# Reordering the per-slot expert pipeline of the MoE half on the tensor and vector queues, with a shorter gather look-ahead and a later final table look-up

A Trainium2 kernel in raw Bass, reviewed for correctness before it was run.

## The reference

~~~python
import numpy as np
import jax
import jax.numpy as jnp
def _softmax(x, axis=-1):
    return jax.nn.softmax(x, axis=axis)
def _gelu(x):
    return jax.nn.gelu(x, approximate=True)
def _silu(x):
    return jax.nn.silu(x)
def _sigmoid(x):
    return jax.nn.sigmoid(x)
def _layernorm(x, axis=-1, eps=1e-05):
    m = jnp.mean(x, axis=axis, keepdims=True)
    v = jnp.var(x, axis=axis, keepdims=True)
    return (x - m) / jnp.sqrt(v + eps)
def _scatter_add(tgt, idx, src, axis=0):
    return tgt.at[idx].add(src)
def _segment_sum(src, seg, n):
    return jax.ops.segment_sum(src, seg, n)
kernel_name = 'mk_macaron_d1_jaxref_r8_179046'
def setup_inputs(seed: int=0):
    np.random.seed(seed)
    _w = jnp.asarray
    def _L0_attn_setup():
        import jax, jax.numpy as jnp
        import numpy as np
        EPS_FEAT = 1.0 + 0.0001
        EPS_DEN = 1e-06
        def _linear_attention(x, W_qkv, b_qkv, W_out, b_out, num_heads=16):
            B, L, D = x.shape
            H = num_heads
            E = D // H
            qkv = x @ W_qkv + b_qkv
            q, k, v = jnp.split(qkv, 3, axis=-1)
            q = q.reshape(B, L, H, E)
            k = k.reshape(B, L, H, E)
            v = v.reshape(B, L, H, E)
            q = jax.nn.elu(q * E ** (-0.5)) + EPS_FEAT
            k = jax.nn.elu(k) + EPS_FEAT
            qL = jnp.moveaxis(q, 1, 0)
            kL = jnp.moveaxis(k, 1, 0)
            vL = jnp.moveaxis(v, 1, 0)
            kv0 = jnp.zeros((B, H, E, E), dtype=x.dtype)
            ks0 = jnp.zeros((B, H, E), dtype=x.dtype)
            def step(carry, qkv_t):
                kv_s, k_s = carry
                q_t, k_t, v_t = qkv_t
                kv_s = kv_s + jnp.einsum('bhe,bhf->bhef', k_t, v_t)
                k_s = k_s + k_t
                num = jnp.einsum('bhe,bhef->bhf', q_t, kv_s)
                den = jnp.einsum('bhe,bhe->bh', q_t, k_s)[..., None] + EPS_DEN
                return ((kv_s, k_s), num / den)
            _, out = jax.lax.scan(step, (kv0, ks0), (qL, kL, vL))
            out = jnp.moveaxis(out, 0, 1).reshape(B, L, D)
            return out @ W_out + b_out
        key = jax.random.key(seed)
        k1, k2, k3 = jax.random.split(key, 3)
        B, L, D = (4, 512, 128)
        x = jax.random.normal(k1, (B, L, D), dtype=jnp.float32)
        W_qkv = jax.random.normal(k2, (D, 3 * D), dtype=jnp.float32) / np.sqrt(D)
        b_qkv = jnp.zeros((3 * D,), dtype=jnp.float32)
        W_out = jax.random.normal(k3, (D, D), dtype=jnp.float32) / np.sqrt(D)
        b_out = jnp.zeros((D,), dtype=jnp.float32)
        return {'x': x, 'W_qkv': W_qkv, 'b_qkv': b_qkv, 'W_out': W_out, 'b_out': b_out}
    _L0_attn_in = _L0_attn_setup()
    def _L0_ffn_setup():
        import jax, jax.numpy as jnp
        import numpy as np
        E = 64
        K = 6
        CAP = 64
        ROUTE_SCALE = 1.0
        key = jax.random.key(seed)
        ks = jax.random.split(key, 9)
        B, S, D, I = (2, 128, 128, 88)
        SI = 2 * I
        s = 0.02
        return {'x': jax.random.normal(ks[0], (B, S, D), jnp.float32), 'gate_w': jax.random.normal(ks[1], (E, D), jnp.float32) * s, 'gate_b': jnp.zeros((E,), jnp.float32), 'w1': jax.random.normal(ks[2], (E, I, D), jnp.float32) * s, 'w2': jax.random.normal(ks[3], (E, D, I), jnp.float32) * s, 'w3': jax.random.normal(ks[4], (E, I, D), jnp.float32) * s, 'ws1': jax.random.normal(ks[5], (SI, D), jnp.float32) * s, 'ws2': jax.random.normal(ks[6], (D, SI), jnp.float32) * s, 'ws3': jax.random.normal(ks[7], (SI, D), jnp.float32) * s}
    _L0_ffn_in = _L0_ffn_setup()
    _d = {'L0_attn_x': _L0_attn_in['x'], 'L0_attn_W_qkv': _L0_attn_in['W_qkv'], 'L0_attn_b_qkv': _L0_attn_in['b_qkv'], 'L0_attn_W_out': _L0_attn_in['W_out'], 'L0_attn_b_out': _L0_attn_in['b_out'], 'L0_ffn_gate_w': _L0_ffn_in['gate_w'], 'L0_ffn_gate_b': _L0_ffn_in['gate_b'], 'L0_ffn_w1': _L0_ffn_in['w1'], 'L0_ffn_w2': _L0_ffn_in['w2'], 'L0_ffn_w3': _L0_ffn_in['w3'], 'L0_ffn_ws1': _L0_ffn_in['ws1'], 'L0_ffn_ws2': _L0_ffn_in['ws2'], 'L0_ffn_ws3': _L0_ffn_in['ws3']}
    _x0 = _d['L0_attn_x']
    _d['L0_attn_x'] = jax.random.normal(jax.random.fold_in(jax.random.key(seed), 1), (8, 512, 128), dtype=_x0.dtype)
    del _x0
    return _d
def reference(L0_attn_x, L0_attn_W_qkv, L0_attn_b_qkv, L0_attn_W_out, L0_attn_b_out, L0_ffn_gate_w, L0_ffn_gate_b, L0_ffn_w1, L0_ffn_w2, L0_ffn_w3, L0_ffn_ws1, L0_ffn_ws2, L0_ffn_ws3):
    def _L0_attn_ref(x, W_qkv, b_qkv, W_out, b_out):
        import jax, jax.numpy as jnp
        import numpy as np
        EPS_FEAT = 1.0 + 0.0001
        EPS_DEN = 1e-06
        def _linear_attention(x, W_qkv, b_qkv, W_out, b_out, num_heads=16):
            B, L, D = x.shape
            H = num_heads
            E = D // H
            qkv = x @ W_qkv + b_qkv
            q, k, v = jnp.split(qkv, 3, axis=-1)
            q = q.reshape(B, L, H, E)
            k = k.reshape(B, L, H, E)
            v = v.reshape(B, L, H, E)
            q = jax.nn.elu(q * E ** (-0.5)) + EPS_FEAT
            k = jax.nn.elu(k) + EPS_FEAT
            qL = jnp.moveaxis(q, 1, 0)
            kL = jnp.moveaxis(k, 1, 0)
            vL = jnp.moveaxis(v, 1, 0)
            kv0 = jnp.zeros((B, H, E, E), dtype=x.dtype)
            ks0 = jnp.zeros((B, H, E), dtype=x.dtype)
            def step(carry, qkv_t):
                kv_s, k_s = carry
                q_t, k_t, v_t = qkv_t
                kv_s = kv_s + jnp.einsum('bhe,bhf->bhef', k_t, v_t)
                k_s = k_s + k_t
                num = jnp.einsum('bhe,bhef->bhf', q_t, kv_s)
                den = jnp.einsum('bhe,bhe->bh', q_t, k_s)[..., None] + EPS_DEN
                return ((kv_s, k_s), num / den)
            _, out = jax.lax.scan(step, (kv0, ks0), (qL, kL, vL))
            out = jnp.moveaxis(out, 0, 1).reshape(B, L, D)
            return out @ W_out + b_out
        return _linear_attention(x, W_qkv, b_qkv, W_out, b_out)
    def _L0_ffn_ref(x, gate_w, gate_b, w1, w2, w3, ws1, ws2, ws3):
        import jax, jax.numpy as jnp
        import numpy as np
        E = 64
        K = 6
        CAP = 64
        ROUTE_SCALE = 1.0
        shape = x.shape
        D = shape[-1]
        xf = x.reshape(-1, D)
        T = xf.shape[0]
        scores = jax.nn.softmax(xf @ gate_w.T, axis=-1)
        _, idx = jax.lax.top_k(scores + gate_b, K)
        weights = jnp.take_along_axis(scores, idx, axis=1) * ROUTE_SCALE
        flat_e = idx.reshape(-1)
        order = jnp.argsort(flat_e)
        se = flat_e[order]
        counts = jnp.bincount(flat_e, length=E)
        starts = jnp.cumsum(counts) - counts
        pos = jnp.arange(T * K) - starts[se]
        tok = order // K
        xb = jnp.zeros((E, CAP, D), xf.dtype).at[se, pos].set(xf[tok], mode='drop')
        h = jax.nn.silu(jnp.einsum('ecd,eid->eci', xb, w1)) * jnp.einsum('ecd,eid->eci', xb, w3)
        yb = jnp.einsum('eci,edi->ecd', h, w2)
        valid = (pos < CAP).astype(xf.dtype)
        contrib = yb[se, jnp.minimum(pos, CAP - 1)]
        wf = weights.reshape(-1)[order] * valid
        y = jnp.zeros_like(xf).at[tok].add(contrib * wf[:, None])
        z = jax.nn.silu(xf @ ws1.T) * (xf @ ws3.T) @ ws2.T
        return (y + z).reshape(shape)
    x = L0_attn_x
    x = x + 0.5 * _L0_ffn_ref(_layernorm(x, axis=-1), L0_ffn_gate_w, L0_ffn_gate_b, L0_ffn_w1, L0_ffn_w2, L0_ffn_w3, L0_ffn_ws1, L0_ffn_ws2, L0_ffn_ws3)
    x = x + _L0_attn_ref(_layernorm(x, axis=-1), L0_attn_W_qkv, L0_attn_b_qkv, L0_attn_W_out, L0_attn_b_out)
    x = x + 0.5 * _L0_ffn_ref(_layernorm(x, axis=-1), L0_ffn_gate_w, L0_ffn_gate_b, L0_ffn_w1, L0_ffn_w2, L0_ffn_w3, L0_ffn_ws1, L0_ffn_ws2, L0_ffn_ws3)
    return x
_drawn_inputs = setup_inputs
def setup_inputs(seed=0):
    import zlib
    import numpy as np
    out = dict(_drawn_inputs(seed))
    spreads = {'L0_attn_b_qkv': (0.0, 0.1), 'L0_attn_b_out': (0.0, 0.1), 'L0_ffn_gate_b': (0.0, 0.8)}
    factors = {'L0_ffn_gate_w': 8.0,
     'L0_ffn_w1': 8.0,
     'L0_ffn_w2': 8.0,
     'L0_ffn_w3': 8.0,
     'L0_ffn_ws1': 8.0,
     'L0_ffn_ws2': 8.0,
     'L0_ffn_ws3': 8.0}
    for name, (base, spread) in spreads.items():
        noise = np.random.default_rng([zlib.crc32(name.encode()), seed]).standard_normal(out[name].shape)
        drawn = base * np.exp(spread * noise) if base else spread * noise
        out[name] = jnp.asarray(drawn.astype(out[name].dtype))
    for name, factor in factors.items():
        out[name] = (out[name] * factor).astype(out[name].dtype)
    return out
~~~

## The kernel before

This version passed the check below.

______________________________

In the records above, find each line with the word "zlib" and copy it.

    import zlib
        noise = np.random.default_rng([zlib.crc32(name.encode()), seed]).standard_normal(out[name].shape)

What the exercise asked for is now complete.